THE DATA: Begin

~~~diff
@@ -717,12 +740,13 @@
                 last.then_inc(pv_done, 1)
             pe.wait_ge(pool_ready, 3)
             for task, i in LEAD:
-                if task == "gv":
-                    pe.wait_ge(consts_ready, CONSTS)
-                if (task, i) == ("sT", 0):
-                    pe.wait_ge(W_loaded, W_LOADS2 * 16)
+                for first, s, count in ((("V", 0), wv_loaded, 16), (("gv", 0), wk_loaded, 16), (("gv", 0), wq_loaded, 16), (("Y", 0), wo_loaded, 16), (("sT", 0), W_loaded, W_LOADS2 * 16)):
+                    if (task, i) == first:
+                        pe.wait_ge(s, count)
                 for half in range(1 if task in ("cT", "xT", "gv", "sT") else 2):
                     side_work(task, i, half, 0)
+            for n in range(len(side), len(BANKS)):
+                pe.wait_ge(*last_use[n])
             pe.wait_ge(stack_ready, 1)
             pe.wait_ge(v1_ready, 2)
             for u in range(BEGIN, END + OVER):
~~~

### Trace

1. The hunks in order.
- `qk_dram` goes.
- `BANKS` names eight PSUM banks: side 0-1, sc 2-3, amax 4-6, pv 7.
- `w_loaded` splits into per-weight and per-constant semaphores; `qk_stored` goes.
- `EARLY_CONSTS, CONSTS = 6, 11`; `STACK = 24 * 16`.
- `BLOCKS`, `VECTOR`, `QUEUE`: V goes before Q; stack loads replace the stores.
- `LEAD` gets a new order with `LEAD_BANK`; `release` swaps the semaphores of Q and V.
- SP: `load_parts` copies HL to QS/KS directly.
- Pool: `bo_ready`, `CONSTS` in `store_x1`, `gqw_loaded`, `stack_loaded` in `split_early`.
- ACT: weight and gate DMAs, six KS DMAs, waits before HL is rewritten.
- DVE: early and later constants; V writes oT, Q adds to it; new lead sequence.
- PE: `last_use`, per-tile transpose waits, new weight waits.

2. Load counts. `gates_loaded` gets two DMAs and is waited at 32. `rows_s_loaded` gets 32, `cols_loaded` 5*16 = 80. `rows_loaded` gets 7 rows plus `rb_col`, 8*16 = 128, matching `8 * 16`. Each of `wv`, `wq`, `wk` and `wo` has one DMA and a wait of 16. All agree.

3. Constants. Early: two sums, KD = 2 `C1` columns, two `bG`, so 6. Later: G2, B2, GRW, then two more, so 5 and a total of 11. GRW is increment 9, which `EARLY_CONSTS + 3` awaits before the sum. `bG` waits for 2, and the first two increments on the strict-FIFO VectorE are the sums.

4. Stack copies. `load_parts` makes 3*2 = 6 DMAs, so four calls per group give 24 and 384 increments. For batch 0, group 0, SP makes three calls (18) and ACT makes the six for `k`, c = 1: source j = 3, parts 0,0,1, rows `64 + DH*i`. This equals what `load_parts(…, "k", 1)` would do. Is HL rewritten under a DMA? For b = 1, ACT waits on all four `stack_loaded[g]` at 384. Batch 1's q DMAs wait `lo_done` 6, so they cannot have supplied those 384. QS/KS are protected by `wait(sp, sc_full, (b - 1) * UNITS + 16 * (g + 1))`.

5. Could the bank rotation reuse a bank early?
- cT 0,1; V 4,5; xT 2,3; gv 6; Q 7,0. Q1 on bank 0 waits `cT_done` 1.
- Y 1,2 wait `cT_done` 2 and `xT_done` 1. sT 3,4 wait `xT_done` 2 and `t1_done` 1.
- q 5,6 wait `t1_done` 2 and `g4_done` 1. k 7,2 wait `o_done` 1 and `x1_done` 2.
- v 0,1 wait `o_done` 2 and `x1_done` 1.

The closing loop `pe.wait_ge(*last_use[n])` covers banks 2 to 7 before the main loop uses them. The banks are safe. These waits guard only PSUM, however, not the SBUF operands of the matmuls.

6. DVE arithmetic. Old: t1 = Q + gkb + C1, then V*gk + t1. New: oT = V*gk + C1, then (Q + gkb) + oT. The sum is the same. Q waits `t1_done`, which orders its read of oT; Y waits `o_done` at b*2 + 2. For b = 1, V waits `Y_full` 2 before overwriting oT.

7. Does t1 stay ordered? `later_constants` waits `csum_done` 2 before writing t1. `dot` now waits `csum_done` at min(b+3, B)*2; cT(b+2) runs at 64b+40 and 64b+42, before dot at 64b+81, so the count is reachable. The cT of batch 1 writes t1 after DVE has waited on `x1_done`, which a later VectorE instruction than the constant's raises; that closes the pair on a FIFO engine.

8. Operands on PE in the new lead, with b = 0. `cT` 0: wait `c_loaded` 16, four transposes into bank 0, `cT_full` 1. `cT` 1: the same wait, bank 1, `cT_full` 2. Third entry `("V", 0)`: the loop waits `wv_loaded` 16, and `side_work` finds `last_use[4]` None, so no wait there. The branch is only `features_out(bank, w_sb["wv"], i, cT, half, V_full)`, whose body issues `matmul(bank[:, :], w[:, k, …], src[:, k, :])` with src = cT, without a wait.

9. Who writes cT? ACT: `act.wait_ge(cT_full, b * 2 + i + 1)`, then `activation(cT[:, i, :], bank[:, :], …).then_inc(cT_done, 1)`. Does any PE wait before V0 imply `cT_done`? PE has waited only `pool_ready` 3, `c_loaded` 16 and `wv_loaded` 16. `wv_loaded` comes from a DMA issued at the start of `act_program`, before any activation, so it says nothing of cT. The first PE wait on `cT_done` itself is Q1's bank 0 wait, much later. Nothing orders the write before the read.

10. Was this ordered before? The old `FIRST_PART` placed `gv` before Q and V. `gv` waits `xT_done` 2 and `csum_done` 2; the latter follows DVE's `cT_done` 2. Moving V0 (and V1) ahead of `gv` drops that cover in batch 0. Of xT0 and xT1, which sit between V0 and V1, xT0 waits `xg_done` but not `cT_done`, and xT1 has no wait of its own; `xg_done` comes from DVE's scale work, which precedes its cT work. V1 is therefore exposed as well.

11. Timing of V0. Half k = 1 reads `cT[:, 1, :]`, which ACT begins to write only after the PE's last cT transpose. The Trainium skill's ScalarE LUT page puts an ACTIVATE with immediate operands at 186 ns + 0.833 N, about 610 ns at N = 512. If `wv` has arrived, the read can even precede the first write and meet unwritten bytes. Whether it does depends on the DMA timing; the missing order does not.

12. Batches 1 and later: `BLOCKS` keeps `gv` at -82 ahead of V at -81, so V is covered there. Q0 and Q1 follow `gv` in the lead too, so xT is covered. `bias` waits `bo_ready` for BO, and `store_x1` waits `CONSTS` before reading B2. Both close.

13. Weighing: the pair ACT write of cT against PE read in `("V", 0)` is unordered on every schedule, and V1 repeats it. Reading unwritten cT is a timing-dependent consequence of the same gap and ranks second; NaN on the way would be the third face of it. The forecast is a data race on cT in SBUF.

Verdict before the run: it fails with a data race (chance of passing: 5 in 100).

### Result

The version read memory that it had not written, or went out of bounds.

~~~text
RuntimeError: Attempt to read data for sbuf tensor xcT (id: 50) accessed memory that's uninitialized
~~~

THE DATA: End

▸ DIRECTIONS FOR THIS TASK
Starting with the first line of the entries and ending with the line that has "replace the stores.", copy each line exactly and add nothing.

▸ EXERCISE RESULT
~~~diff
@@ -717,12 +740,13 @@
                 last.then_inc(pv_done, 1)
             pe.wait_ge(pool_ready, 3)
             for task, i in LEAD:
-                if task == "gv":
-                    pe.wait_ge(consts_ready, CONSTS)
-                if (task, i) == ("sT", 0):
-                    pe.wait_ge(W_loaded, W_LOADS2 * 16)
+                for first, s, count in ((("V", 0), wv_loaded, 16), (("gv", 0), wk_loaded, 16), (("gv", 0), wq_loaded, 16), (("Y", 0), wo_loaded, 16), (("sT", 0), W_loaded, W_LOADS2 * 16)):
+                    if (task, i) == first:
+                        pe.wait_ge(s, count)
                 for half in range(1 if task in ("cT", "xT", "gv", "sT") else 2):
                     side_work(task, i, half, 0)
+            for n in range(len(side), len(BANKS)):
+                pe.wait_ge(*last_use[n])
             pe.wait_ge(stack_ready, 1)
             pe.wait_ge(v1_ready, 2)
             for u in range(BEGIN, END + OVER):
~~~

### Trace

1. The hunks in order.
- `qk_dram` goes.
- `BANKS` names eight PSUM banks: side 0-1, sc 2-3, amax 4-6, pv 7.
- `w_loaded` splits into per-weight and per-constant semaphores; `qk_stored` goes.
- `EARLY_CONSTS, CONSTS = 6, 11`; `STACK = 24 * 16`.
- `BLOCKS`, `VECTOR`, `QUEUE`: V goes before Q; stack loads replace the stores.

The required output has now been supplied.